Aim of the exercise – The output is the lines below from the one with "The change adds" through the one with "The scalar loop", both included, printed exactly and with no other line.

■ ■ ■

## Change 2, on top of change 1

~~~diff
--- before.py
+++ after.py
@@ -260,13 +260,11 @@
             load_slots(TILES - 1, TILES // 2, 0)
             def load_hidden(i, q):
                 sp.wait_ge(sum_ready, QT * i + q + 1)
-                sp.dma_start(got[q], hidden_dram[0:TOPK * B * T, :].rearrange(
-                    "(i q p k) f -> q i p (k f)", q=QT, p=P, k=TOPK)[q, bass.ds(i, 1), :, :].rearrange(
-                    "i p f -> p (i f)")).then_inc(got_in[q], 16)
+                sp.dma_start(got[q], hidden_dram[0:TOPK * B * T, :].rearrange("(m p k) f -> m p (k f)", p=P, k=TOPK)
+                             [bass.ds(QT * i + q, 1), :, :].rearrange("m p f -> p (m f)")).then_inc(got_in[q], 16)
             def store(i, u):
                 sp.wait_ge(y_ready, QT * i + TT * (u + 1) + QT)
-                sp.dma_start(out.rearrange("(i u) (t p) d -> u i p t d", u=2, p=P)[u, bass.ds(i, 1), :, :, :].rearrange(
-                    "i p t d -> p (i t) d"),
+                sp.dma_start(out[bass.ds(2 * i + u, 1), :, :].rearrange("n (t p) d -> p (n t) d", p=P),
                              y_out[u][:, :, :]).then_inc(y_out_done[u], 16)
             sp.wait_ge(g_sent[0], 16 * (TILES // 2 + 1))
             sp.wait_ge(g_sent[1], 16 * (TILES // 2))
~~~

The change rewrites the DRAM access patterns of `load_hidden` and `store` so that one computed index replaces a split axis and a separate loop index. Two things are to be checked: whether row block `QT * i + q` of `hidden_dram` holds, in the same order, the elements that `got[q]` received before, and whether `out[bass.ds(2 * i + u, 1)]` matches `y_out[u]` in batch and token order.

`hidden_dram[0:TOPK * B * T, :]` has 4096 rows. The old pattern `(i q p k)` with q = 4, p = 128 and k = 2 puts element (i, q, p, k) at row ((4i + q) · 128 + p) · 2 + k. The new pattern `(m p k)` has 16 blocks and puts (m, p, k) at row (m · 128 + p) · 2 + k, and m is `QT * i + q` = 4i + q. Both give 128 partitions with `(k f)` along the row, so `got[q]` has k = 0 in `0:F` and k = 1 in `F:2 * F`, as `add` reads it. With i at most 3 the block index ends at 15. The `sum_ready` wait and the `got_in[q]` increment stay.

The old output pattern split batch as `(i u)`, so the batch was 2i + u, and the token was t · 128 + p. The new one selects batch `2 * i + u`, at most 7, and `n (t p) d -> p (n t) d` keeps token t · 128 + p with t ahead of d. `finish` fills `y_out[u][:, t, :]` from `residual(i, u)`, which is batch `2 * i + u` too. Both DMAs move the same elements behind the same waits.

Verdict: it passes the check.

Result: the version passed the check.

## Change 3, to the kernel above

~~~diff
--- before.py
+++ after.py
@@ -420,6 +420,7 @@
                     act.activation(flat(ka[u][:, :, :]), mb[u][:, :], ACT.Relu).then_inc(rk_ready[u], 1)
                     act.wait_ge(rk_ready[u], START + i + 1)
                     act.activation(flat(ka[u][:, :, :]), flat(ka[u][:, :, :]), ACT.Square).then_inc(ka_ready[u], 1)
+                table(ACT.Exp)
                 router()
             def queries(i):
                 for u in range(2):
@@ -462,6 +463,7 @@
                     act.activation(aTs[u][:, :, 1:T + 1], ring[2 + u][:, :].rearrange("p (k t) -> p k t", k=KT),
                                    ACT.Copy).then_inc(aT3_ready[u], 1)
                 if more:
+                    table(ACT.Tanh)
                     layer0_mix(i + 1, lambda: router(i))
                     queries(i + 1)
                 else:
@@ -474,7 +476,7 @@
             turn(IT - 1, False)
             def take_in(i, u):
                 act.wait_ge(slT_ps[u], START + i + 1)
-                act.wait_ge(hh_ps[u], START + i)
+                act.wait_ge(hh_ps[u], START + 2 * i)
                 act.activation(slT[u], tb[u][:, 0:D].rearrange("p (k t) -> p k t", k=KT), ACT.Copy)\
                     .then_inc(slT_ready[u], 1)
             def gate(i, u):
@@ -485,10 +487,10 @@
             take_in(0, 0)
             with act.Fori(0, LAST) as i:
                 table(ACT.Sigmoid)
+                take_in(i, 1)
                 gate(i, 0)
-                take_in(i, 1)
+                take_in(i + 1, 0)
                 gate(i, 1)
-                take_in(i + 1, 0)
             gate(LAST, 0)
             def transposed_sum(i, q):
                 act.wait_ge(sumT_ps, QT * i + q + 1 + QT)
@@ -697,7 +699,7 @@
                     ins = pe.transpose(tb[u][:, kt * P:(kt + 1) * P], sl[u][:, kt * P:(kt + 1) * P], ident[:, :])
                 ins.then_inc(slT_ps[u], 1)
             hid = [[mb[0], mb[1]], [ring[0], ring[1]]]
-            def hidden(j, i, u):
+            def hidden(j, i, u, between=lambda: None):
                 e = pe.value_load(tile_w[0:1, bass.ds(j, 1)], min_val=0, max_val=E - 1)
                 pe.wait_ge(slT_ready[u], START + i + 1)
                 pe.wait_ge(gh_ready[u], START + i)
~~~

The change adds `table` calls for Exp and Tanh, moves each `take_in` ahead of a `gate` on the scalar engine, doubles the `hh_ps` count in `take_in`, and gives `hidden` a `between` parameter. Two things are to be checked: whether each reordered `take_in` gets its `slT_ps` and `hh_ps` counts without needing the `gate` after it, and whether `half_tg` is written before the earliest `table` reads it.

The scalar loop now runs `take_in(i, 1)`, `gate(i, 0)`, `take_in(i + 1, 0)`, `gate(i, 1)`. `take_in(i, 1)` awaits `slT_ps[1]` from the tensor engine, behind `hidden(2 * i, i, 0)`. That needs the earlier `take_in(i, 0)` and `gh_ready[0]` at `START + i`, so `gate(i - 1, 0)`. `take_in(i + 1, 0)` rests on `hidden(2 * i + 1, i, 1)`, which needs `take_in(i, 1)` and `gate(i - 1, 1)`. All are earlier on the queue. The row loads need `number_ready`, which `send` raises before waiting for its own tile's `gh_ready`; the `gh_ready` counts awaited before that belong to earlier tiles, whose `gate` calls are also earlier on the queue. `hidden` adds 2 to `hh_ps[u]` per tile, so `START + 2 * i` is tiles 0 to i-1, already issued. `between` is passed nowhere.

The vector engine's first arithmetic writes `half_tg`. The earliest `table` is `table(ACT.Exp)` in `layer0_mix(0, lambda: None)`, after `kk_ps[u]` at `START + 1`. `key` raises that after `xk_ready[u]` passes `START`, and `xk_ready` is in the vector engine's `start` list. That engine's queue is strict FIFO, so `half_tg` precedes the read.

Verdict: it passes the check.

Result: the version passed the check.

■ ■ ■

Output below –
The change adds `table` calls for Exp and Tanh, moves each `take_in` ahead of a `gate` on the scalar engine, doubles the `hh_ps` count in `take_in`, and gives `hidden` a `between` parameter. Two things are to be checked: whether each reordered `take_in` gets its `slT_ps` and `hh_ps` counts without needing the `gate` after it, and whether `half_tg` is written before the earliest `table` reads it.

The scalar loop now runs `take_in(i, 1)`, `gate(i, 0)`, `take_in(i + 1, 0)`, `gate(i, 1)`. `take_in(i, 1)` awaits `slT_ps[1]` from the tensor engine, behind `hidden(2 * i, i, 0)`. That needs the earlier `take_in(i, 0)` and `gh_ready[0]` at `START + i`, so `gate(i - 1, 0)`. `take_in(i + 1, 0)` rests on `hidden(2 * i + 1, i, 1)`, which needs `take_in(i, 1)` and `gate(i - 1, 1)`. All are earlier on the queue. The row loads need `number_ready`, which `send` raises before waiting for its own tile's `gh_ready`; the `gh_ready` counts awaited before that belong to earlier tiles, whose `gate` calls are also earlier on the queue. `hidden` adds 2 to `hh_ps[u]` per tile, so `START + 2 * i` is tiles 0 to i-1, already issued. `between` is passed nowhere.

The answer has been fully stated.